To my surprise, my diary didn’t show either of those patterns. What it did show was:

  • All my pleasurable activities were also high-energy ones (this caused some conflicts with the highlighting pen). Granted, it’s a busy time of year for choir, but it shouldn’t be my only way of enjoying myself.
  • Checking Twitter, Facebook and my RSS reader on my phone drained an awful lot of time and (presumably) energy.
  • The week I chose to fill out the diary turned out to be an exceptionally bad one for fatigue.

They may seem like small things, and at first I felt disheartened that I didn’t have much to work with, but I think they’re important. You can probably guess my response to the first two items. I’ve started rereading the Harry Potter books for fun relaxation :D and I’m spending less time cycling from app to app on my phone. I’m actually planning a bit of a cull for the New Year where I will try to keep only people I connect with in a meaningful way and non-personal blogs/accounts I find genuinely helpful. Of course, that’s only half the battle and won’t stop me from constantly checking Twitter et al or adding 10,000 new people to follow, but I’m hoping I can stay out of the habit and find more meaningful ways to spend my time.

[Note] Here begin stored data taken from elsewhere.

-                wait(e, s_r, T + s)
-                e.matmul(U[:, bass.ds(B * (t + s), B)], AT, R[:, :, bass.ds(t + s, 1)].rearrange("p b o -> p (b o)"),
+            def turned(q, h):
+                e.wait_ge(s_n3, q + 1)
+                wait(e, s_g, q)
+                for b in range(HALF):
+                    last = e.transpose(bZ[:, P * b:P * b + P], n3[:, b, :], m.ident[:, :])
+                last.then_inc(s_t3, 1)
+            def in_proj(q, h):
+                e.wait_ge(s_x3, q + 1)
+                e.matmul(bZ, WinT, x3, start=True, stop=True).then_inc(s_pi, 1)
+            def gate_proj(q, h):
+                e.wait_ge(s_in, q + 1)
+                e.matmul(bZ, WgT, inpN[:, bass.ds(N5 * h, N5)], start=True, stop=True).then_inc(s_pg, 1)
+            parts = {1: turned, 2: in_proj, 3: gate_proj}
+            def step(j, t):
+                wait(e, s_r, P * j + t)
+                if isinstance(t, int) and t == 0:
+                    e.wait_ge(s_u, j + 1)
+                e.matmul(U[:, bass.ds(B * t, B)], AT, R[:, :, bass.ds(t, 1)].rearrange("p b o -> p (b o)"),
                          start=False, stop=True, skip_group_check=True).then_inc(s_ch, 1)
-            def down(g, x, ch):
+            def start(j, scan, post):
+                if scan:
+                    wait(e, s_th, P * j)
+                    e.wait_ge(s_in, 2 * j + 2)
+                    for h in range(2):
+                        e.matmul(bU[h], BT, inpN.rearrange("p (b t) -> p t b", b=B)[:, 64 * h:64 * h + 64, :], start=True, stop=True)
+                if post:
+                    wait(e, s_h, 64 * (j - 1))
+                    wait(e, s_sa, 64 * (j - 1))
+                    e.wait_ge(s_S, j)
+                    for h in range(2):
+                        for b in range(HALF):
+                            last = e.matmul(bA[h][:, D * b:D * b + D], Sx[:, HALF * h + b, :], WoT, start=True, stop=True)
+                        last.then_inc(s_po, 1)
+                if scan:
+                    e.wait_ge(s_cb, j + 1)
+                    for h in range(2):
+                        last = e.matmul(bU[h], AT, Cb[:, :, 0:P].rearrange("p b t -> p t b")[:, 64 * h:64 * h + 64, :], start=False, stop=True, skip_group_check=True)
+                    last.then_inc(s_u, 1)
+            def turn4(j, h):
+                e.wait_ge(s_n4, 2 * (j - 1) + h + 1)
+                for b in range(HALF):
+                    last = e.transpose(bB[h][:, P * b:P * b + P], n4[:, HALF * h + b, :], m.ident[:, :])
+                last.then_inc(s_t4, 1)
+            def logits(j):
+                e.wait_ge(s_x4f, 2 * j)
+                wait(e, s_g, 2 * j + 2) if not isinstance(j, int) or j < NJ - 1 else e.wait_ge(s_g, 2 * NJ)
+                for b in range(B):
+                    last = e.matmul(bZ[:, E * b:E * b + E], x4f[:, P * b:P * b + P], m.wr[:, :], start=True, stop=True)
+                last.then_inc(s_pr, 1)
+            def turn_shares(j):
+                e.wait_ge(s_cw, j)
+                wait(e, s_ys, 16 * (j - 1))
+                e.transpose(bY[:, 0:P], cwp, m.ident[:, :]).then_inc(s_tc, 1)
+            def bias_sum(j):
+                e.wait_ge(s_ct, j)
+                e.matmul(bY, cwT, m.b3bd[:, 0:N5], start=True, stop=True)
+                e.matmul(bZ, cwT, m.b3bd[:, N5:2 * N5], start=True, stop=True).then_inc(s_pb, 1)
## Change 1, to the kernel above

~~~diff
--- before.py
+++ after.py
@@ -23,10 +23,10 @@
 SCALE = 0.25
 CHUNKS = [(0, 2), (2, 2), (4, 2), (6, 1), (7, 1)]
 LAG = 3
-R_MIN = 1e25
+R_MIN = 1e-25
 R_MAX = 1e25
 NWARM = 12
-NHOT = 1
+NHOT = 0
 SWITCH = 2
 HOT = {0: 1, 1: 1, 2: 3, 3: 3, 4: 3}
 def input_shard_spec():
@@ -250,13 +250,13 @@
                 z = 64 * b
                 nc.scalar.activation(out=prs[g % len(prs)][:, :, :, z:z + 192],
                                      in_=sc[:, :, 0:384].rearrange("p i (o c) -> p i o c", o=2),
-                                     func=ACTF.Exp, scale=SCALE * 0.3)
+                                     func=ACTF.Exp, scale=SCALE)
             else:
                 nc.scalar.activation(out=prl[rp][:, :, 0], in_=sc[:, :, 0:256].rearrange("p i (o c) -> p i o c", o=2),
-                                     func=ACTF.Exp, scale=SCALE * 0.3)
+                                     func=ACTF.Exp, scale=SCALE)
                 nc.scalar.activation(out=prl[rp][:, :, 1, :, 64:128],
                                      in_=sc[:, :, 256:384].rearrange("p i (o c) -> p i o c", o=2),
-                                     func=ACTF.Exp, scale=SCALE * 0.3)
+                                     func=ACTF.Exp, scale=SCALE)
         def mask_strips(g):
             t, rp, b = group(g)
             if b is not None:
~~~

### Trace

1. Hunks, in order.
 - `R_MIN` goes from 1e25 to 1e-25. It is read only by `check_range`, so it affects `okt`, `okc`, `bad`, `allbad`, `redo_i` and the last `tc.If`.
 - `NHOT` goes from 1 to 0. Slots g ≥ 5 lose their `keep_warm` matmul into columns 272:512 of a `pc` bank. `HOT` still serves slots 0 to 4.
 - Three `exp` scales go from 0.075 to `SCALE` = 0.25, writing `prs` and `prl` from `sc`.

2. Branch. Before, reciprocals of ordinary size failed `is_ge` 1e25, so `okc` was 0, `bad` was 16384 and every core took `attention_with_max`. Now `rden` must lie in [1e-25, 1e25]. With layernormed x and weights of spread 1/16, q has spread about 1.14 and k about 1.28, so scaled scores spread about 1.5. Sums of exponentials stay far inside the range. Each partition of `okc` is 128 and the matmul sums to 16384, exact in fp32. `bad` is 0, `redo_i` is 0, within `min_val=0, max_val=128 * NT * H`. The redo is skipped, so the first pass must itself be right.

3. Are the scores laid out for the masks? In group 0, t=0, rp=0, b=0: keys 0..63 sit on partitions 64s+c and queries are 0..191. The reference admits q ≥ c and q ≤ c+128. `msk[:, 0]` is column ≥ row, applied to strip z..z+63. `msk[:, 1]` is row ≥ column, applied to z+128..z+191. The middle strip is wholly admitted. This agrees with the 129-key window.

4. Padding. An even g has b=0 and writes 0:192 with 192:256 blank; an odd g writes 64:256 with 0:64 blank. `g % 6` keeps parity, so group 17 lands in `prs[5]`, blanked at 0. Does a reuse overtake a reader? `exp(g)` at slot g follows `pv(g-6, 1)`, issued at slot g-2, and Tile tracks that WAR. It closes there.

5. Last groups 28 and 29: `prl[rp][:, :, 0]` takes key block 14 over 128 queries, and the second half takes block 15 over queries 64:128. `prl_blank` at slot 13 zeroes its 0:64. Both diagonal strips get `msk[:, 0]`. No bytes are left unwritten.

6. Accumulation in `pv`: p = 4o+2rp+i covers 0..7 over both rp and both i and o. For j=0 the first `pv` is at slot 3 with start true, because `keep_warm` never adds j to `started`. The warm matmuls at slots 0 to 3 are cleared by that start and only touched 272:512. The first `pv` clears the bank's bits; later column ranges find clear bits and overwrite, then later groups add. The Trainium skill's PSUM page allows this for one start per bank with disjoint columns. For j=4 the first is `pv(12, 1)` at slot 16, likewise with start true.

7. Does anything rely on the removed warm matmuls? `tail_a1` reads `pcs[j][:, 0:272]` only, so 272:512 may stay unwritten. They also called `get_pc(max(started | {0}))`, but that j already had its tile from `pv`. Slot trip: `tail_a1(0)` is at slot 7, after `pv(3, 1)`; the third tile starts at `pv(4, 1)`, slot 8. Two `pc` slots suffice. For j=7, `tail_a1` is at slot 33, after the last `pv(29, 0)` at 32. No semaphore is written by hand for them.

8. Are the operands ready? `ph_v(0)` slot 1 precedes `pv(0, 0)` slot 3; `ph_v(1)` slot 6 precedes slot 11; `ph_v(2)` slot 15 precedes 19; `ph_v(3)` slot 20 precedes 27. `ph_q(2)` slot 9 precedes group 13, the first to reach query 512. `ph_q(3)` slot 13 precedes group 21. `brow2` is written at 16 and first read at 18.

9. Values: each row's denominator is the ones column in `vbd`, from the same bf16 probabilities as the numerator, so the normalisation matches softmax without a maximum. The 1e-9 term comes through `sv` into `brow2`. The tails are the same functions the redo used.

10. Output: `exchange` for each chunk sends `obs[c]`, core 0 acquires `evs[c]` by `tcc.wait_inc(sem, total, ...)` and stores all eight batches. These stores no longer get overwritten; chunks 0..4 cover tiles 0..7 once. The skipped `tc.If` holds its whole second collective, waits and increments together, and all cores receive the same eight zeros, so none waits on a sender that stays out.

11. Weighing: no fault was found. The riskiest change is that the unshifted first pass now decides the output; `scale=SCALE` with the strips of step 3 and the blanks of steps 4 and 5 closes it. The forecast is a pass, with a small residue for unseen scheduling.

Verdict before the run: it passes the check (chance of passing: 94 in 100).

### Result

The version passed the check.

As for having a particularly bad week, I don’t think this was coincidence. There’s nothing like constantly focusing on your symptoms to make you feel rubbish, or keeping an exact record of your activities (if you’re me) to make you feel you’re not using your time productively enough. What’s really surprised me, though, is that when I stopped keeping the diary I didn’t just return to pre-diary levels of fatigue – my fatigue went away almost completely. Until I came down with a cold after Christmas, I’ve been absolutely fine for weeks, and I don’t feel excessively tired now for someone who is slightly ill. Of course, there are many possible reasons for this – it could be a result of the little changes I’ve made, or my brain chemistry finally getting back to ‘normal’ after the let’s-reduce-the-mirtazapine experiment, but it’s reminded me once again that there is a balance. Ignoring my symptoms and feelings and ploughing on regardless is bad, but so is focusing on my symptoms too much, especially if that means living in the moment to the extent of never taking a step back and engaging my ‘rational’ mind. Sometimes, the things you need to do for recovery are counter-intuitive, like steering into the skid on an icy road, and you’re not going to find them by listening only to what your body and mind tell you you need.

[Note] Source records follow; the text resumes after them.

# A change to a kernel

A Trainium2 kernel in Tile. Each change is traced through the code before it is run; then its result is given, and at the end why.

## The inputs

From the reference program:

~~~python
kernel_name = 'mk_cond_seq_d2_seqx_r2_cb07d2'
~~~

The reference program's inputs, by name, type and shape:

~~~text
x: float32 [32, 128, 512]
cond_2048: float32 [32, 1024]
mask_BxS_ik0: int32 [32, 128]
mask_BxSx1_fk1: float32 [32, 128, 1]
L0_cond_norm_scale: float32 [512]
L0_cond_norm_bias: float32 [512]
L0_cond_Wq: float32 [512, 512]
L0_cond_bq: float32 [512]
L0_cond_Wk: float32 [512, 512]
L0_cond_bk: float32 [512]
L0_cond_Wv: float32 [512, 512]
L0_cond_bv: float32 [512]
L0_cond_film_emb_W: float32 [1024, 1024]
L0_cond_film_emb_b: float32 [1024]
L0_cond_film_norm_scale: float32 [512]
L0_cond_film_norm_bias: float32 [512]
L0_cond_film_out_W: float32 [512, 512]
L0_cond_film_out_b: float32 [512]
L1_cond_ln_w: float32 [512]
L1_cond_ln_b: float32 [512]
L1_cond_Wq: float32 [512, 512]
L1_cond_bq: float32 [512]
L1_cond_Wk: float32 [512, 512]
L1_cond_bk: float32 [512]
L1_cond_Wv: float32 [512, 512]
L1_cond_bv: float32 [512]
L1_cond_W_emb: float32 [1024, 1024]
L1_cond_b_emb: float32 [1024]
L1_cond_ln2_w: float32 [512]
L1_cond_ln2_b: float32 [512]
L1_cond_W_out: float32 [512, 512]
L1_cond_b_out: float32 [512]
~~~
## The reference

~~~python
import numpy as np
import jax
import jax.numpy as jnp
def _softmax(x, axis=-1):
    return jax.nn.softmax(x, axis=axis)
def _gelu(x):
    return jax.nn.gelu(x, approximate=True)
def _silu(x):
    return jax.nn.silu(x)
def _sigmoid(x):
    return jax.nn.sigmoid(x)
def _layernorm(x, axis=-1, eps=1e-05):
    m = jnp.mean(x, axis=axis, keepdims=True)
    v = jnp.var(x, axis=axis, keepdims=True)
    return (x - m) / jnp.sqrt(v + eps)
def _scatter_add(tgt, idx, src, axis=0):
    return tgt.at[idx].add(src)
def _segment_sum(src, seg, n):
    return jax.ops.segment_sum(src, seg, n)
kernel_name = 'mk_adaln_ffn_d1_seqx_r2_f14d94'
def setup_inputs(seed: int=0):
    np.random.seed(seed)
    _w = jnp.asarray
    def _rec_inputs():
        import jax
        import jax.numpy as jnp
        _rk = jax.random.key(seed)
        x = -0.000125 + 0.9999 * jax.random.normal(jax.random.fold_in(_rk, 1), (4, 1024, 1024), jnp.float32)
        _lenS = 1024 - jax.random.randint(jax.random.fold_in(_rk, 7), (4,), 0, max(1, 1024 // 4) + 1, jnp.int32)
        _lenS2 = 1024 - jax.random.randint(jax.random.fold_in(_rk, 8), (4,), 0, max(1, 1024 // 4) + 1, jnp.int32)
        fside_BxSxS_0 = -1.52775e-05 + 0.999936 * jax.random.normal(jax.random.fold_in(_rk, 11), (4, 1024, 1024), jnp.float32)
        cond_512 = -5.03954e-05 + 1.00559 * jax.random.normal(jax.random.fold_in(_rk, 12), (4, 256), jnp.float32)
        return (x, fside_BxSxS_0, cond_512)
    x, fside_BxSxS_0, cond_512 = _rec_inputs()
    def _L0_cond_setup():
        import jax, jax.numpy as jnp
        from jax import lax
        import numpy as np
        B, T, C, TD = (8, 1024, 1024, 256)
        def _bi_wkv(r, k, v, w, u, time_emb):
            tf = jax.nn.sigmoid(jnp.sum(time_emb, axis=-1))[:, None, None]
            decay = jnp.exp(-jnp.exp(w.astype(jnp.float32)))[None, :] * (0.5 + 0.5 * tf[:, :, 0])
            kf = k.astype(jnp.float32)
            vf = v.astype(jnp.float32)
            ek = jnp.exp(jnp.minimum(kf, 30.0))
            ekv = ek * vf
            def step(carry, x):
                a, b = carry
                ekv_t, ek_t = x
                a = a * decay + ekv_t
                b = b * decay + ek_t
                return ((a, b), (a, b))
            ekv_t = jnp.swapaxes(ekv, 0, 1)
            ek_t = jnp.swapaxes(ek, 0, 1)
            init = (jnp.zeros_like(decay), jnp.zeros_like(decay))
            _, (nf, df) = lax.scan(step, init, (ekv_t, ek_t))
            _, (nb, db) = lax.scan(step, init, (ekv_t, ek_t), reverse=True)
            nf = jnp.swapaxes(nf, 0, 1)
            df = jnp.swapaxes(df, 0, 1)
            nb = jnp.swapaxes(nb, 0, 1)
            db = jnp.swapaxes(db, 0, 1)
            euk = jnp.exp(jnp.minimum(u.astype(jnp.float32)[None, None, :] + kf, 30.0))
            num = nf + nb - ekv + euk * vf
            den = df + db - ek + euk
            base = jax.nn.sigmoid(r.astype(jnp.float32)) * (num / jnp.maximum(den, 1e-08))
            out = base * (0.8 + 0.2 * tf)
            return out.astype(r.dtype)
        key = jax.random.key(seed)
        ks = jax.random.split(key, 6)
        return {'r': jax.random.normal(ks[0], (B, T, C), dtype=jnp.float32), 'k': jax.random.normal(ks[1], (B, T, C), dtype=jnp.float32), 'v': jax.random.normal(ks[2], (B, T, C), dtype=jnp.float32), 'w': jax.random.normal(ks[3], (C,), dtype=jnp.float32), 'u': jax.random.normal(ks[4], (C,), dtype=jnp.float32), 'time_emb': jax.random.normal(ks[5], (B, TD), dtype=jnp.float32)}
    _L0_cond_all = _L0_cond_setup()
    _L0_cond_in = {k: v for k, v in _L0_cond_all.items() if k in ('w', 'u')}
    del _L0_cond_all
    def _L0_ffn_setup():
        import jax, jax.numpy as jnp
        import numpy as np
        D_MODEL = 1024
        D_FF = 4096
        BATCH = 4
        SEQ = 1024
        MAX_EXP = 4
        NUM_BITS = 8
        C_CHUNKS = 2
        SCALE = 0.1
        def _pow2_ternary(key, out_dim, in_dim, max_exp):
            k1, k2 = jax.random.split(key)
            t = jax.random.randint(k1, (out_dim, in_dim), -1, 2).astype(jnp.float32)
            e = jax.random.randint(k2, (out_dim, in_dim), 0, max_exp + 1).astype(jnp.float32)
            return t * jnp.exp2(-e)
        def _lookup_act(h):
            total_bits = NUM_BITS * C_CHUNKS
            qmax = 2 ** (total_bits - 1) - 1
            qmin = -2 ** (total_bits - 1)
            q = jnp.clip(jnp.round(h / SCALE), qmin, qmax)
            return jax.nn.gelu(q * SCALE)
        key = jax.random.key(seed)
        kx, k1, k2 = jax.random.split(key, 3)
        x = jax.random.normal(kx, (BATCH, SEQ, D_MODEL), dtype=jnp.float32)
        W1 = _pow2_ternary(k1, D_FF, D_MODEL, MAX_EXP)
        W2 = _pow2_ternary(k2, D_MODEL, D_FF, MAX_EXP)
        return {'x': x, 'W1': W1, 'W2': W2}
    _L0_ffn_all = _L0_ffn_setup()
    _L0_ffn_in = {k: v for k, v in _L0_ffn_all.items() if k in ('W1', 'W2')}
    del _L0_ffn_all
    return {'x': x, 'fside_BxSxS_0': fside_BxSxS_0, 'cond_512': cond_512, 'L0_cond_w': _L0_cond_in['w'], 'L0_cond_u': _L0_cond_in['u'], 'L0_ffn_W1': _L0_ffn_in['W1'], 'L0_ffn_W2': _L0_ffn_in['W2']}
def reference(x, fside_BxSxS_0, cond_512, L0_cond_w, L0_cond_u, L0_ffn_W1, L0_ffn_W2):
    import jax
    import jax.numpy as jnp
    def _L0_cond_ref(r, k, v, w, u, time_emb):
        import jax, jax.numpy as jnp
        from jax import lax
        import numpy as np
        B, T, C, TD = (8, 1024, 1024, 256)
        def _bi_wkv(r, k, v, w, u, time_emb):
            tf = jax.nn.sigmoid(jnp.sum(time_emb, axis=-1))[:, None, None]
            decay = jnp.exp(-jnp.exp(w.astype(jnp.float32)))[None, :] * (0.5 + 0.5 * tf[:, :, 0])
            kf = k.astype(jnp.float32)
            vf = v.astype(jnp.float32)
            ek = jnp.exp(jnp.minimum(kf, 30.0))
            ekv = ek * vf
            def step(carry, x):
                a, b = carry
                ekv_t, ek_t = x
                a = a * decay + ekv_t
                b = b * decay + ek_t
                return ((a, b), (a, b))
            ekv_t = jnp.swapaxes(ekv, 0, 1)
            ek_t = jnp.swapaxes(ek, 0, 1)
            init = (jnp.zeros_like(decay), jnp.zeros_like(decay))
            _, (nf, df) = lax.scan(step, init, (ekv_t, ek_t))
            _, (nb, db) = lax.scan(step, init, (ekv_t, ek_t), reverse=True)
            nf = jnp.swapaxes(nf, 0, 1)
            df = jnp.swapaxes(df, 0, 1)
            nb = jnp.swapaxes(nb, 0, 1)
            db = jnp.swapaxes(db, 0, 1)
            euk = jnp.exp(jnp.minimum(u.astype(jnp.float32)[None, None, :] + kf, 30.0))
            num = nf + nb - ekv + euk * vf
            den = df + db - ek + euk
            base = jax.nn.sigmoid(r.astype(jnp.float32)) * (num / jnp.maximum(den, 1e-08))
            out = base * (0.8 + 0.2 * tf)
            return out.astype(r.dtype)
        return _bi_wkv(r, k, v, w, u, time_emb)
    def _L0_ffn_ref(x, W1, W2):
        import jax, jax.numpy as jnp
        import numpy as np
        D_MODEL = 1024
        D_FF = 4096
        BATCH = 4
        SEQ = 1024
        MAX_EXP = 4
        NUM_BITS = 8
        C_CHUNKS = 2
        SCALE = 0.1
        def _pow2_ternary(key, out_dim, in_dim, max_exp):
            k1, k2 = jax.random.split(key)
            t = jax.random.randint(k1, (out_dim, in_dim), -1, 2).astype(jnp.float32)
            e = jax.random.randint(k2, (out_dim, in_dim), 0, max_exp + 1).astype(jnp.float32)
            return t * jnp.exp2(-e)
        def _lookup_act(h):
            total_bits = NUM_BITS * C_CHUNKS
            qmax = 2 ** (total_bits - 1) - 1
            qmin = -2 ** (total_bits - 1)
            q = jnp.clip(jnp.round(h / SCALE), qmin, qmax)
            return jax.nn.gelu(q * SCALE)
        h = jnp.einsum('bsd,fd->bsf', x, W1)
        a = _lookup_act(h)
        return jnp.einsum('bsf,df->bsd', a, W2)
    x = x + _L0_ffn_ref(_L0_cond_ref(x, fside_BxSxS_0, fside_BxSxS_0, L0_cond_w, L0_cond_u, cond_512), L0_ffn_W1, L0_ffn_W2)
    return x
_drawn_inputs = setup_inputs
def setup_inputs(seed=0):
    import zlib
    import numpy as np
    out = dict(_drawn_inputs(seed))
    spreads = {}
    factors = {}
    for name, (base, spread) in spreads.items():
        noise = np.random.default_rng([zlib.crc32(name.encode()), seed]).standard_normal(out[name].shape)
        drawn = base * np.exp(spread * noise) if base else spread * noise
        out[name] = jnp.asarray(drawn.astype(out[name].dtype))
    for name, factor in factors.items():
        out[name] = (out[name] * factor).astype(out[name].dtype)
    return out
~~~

Over the past couple of weeks, an idea has been forming in my head. I’d like to make a New Year’s resolution for 2012. It’s been a while since I did this, but what I like to do and what has worked well in the past is to have a central focus that I can keep returning to, no matter how many times I wobble off course, throughout the year. For example, eight years ago, when I was severely depressed and finding it almost impossible to function in the ‘real’ world, I decided the time had come to make my mental health top priority and that was what guided my often difficult decisions in 2004.

So for 2012, my resolution will be:

FOCUS ON SELF-CARE

For too long I’ve been using my mental health problems and my career as twin excuses to neglect my own self-care. I may have good reasons (depression/childhood trauma) for self-destructing, and I may have good reasons (financial ones) for taking on too much work, but I can’t keep cycling between the two like this. It’s exhausting and only makes things worse in the long run. I need to focus on what works, not on what keeps me stuck or makes me relapse.

I have some more specific goals within that overall aim. I’d like to get more exercise, and in particular find nice places to go for daily walks. I’d like to eat more healthily and get back into the habit of a weekly supermarket shop and planning meals. I’d like to decide what to do about therapy (actually, I wouldn’t because thinking about it bloody terrifies me. Let’s rephrase that: I need to decide what to do about therapy). But the important thing is that I keep coming back to my focus. I am not always good at balance, and this is something that can help centre me.